## THE DATA
=== Section Start ===
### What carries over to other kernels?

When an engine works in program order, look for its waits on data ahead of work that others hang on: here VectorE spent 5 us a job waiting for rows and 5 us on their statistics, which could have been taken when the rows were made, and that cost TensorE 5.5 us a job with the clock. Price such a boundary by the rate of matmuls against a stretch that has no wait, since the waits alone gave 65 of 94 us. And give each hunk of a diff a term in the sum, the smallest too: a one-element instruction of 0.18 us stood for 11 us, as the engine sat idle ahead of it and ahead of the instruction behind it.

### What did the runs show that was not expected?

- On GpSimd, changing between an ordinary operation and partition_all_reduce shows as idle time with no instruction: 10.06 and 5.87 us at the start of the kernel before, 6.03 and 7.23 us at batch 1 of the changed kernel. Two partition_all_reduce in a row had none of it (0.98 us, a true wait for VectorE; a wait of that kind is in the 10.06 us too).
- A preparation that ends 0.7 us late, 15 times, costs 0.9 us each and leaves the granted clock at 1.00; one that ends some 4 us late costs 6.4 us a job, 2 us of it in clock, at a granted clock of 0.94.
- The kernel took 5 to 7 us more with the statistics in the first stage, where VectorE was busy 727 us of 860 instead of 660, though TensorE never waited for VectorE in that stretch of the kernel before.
=== Section End ===
## ACTION ITEM
All lines above that hold the string "instruction" should be copied.

## RESULT
When an engine works in program order, look for its waits on data ahead of work that others hang on: here VectorE spent 5 us a job waiting for rows and 5 us on their statistics, which could have been taken when the rows were made, and that cost TensorE 5.5 us a job with the clock. Price such a boundary by the rate of matmuls against a stretch that has no wait, since the waits alone gave 65 of 94 us. And give each hunk of a diff a term in the sum, the smallest too: a one-element instruction of 0.18 us stood for 11 us, as the engine sat idle ahead of it and ahead of the instruction behind it.
- On GpSimd, changing between an ordinary operation and partition_all_reduce shows as idle time with no instruction: 10.06 and 5.87 us at the start of the kernel before, 6.03 and 7.23 us at batch 1 of the changed kernel. Two partition_all_reduce in a row had none of it (0.98 us, a true wait for VectorE; a wait of that kind is in the 10.06 us too).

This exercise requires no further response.